Why identity is the foundation of security

Once upon a time, companies secured their valuable information by locking file cabinets and installing passwords and firewalls around databases and systems in office-based computers. Maybe they also had video cameras to monitor the premises.

Those days are long gone. Guarding the perimeter is no longer possible because there is no perimeter.

Though some information may still be hosted on in-house servers, much of it has migrated to the cloud. According to a recent Flexera survey, 84% of enterprises have a multi-cloud strategy, with public cloud adoption surpassing private cloud adoption.

Even if your data is stored on-premises, your employees are accessing it from home, or from their smartphones at conferences and the airport. Companies hire not only office-based employees, but contractors as far away as India or the Philippines. Service technicians are called in to manage IT systems that are loaded with data your competitors would love to get their hands on.

With so many people touching so many apps, databases, and systems, the only reliable way to manage security today is through identity.
That’s true not only for your own systems and apps, but for cloud-based services, whose security is managed by the software vendor. With a lack of visibility into cloud app security, you can’t manage the risk—though you can be held responsible if your data gets breached. Your only means of control is through identity management.

What is identity management?

Identity management means making sure that whoever is trying to access your information is authorized to do so at that particular time. Depending on the importance of the information, it may also mean watching them to make sure they do what they’re supposed to do, and nothing more.

Access to information should be defined according to roles. Before an employee or a contractor ever logs in, you should have pre-determined which apps and databases they can access and what they can do once they’re there, i.e., read the information only or have the ability to change or download it.

When someone logs in, before permissions kick in, you need to verify that they are who they say they are. For access to sensitive information, a username and password aren’t enough in today’s environment. You need multifactor authentication, whether you do it through tokens, text messages, software, or biometric scanning.

A user who has logged in through multifactor authentication and whose ability to access data is restricted by your identity and access management system may appear to be secured.

But what if he walks away from his computer and someone else takes over? To control for that, you should require a screen lock whenever someone leaves a device unattended.

End of story? Not at all. All sessions involving high-risk sites and databases should be monitored in real time.

This kind of monitoring is frequently confused with monitoring of the apps and databases themselves. Of course, these systems should have firewalls to keep intruders out and alerts that notify your security center if someone attempts to breach them.

But that won’t help you if someone who has been granted access decides to misbehave. Session monitoring means keeping your eyes on the person looking at your data at all times. If that person tries to do something suspicious, such as exfiltrate customer information, your security center will be notified immediately and can cut off access before a theft or a breach occurs.

Things are people, too

So far, we have been talking about managing the identity and access of people.

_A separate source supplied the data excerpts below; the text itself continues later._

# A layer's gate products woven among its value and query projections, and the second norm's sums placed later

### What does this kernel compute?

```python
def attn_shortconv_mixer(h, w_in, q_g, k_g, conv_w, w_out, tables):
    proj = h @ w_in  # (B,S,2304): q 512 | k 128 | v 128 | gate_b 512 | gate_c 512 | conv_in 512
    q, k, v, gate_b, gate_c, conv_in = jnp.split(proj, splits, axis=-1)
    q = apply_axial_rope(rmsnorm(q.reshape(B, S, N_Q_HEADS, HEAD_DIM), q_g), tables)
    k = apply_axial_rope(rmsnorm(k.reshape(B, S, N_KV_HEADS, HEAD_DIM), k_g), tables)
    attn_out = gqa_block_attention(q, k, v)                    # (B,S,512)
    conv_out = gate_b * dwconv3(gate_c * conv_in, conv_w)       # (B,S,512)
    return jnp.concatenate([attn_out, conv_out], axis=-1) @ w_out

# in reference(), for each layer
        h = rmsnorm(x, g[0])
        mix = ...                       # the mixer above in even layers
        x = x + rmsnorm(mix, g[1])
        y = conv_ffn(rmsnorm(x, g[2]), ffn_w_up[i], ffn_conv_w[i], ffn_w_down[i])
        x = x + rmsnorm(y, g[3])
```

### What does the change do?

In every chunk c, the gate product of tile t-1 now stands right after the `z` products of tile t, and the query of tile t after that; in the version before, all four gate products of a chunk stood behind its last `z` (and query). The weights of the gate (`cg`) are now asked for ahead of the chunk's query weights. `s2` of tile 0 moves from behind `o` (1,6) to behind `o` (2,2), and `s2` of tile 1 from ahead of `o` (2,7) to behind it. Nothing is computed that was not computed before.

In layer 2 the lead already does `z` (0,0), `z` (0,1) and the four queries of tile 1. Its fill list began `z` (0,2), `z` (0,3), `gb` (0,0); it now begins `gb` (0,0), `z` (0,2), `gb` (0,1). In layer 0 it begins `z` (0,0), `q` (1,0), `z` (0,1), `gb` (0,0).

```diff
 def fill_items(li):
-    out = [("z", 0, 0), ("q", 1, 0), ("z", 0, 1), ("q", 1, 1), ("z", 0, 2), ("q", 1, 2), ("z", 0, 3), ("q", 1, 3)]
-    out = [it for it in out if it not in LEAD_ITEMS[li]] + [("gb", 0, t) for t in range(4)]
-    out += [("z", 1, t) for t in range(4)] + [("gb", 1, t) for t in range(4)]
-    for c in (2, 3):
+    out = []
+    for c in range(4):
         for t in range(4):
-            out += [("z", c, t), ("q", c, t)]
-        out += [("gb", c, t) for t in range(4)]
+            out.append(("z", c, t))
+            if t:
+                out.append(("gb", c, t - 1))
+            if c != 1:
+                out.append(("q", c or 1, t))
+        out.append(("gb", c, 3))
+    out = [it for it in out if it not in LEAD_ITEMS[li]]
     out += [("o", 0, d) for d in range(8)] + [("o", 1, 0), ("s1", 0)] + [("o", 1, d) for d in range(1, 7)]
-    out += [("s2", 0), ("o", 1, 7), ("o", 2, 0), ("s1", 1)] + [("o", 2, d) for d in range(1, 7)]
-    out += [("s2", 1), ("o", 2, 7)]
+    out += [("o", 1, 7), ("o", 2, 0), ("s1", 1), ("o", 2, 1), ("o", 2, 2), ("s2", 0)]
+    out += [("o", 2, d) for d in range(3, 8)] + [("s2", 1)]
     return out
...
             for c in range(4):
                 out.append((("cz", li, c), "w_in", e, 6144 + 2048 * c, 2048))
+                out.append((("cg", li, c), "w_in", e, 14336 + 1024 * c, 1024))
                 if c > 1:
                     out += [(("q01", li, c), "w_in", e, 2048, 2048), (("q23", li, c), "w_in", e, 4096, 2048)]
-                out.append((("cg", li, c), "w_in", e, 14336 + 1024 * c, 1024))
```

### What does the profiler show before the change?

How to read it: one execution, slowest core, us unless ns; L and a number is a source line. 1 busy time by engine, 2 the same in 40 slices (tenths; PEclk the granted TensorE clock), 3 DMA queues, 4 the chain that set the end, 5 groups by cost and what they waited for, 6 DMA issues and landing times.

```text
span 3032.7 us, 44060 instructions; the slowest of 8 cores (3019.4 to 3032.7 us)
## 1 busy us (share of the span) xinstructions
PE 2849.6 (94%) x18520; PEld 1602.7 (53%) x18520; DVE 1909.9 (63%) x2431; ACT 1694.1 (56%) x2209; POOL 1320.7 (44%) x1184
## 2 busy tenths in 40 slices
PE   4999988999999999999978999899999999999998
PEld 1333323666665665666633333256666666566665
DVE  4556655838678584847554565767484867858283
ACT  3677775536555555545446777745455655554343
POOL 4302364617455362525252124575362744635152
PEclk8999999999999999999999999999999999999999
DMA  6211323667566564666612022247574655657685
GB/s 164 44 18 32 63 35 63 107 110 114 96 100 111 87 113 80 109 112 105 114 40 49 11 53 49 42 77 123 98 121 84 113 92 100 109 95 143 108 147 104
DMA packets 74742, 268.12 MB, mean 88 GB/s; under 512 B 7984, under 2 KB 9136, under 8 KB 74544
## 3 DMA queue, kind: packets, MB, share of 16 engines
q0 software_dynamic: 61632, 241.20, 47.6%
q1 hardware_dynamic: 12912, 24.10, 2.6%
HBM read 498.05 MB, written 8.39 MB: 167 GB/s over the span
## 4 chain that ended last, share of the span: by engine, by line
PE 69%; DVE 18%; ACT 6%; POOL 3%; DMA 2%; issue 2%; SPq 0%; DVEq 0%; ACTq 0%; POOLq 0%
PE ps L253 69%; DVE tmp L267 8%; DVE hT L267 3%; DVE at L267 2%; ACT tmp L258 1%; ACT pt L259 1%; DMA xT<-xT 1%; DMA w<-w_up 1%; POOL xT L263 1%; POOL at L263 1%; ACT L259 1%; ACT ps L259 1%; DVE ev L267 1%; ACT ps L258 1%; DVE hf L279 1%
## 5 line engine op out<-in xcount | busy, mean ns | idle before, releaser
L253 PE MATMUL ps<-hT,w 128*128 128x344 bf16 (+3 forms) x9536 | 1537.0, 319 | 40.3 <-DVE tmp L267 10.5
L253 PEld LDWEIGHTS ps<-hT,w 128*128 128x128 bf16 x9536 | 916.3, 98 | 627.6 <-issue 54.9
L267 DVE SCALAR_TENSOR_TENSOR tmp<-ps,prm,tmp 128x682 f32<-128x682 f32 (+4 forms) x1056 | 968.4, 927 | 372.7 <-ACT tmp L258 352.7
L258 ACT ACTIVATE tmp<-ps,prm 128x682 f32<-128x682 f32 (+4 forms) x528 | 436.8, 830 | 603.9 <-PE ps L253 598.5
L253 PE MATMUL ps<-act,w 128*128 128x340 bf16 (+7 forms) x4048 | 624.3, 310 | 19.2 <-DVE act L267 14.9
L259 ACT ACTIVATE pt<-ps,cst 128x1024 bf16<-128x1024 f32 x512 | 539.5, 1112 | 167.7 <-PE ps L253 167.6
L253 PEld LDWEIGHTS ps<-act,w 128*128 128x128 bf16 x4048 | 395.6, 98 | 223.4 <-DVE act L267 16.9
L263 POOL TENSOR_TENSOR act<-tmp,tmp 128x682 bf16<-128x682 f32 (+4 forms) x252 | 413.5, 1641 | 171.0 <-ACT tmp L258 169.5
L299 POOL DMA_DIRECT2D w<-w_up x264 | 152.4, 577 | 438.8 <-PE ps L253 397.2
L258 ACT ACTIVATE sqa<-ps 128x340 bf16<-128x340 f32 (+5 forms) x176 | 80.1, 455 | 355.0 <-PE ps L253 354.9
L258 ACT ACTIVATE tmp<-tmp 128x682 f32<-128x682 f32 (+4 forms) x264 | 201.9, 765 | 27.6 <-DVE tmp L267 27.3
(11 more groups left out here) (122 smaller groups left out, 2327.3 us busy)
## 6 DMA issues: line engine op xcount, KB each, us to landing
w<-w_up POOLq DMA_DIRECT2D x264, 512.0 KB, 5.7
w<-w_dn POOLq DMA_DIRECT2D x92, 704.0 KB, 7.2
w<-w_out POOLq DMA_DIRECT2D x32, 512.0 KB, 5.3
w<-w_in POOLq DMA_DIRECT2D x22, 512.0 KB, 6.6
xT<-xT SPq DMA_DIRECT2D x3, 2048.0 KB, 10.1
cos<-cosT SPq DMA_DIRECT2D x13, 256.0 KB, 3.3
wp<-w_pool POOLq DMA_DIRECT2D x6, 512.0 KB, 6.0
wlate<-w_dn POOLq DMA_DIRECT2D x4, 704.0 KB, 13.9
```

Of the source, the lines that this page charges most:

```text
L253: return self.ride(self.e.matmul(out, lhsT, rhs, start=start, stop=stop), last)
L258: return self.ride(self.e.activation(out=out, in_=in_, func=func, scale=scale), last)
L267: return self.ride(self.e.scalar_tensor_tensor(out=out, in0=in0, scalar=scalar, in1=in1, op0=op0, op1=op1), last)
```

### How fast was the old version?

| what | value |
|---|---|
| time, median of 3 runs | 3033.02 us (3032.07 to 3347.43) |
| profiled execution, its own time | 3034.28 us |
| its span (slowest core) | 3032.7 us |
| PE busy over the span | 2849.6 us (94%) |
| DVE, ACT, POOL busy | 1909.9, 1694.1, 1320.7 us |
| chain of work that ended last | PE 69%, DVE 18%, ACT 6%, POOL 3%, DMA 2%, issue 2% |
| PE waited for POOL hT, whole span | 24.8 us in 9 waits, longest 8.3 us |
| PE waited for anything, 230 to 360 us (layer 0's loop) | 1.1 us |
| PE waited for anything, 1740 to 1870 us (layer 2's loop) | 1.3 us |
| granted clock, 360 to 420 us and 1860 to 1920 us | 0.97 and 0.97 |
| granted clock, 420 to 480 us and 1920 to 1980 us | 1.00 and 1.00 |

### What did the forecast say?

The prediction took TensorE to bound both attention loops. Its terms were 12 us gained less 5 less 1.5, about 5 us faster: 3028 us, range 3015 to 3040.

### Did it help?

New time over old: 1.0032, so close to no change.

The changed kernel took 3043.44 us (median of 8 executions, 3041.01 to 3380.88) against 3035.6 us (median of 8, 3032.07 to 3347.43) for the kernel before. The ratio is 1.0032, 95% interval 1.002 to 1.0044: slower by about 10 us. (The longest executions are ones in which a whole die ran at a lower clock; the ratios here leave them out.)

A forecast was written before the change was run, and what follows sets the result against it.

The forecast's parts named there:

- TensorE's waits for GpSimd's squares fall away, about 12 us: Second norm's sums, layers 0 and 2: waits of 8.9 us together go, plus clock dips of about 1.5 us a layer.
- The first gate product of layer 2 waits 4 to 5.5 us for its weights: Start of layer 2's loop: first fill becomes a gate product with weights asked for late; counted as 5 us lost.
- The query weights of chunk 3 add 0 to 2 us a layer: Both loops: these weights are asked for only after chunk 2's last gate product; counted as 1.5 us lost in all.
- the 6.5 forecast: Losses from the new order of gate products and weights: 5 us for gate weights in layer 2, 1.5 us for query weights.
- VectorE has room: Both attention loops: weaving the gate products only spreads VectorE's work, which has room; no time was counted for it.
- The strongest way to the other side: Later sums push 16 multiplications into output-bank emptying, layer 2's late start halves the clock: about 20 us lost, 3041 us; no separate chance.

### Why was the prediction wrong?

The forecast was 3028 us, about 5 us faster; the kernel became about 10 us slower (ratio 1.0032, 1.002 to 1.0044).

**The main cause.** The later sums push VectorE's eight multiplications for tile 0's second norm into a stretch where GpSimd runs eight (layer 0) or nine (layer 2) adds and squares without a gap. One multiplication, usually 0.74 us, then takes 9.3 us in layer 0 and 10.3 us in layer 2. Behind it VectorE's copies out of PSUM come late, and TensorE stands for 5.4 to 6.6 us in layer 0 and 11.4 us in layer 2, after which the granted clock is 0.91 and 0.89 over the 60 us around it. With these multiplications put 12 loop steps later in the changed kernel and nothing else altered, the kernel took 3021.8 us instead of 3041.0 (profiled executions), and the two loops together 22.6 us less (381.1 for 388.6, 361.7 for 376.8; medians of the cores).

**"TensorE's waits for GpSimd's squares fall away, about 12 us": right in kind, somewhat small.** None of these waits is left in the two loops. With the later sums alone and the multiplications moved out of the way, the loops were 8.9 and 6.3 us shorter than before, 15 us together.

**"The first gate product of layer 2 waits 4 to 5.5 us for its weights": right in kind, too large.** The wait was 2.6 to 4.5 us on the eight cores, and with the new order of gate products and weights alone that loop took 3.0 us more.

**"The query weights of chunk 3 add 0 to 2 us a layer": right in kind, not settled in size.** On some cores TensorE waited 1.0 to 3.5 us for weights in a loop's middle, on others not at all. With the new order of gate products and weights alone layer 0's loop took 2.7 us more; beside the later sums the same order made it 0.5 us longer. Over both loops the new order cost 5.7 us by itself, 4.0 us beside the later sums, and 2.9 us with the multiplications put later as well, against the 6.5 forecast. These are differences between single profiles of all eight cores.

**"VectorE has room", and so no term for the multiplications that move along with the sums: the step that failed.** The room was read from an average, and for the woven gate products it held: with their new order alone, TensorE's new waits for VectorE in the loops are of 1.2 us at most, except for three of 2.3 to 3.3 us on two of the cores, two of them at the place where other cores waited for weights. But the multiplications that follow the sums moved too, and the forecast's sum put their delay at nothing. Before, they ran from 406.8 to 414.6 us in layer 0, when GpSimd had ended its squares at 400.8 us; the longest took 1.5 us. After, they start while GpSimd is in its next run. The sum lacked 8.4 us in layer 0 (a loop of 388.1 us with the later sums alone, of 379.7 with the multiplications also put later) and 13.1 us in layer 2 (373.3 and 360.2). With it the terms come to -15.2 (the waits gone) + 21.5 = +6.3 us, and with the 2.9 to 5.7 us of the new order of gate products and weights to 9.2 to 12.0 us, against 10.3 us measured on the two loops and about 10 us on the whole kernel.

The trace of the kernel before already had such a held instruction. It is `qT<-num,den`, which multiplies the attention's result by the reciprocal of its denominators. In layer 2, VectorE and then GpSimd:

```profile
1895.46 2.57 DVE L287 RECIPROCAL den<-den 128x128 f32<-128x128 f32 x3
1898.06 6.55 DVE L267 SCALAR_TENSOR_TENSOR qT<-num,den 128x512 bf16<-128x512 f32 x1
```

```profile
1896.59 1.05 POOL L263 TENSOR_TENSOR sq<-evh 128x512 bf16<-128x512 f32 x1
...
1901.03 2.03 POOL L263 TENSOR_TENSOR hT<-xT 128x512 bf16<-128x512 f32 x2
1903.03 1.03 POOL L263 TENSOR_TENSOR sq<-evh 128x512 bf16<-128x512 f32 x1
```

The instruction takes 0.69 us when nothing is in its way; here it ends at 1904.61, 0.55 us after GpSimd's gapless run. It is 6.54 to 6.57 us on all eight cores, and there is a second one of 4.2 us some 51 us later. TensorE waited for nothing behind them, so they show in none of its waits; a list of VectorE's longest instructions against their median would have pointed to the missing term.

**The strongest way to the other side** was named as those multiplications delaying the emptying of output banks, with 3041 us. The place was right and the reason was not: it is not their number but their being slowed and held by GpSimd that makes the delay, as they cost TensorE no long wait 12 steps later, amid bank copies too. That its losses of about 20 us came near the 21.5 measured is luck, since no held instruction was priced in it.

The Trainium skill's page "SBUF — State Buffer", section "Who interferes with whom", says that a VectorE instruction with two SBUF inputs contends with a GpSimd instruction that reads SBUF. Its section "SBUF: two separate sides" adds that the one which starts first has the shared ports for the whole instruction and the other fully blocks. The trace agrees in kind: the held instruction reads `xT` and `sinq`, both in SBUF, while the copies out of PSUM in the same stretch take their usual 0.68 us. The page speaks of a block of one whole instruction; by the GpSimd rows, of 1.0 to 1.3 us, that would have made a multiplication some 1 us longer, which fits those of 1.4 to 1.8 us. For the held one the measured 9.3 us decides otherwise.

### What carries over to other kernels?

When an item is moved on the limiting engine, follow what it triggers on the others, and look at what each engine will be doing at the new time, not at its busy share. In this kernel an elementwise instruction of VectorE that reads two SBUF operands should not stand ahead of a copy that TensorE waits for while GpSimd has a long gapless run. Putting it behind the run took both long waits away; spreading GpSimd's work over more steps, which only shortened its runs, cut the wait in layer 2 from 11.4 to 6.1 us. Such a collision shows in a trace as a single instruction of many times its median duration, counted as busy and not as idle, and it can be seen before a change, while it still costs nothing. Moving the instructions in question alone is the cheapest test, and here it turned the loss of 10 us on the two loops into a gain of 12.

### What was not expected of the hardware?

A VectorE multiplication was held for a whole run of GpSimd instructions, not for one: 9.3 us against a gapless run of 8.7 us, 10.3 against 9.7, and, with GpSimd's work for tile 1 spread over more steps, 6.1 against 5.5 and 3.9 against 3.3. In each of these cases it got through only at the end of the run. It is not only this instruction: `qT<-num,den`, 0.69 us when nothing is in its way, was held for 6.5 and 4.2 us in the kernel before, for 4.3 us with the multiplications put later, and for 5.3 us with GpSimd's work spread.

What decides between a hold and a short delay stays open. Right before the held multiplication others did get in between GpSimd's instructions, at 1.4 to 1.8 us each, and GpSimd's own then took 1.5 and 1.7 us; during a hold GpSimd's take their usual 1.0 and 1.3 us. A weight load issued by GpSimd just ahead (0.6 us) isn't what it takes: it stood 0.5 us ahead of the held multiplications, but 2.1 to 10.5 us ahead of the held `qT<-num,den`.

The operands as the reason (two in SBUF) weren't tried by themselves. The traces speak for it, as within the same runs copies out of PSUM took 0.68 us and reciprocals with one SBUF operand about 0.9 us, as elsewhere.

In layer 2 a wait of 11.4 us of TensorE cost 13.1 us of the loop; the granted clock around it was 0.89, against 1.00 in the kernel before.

But things can have identity, too.

Your IT department probably has service accounts set up to perform tasks within or between systems. Just like a person, these accounts may have access to sensitive information. They need to be managed and monitored while they’re in use and disabled after they’ve completed their tasks.

At first, it may sound ridiculous to monitor a service account. After all, it’s not a person who wants to steal information and sell it on the internet.

But a hacker who breaks into a service account can do that. In fact, hackers love these accounts because organizations often pay no attention to them—they appear to be machines just doing their jobs.

As the internet of things (IoT) gains traction, it’s more important than ever to manage and monitor service accounts and bots. From factory robots to smart cars and thermostats to refrigerators that order food, sensor-embedded machines are taking over a growing number of functions around the world. By 2020, the IoT market will include 20.8 billion connected things, according to Gartner.

For IT purposes, these “things” need to be treated the same as people. If they handle sensitive information a hacker would want, they need to be managed and monitored with the same vigilance that’s applied to human accounts.

As the world changes, security technology must change, too. The best systems not only provide you with state-of-the-art protection today, but are built with flexibility to adapt to the future.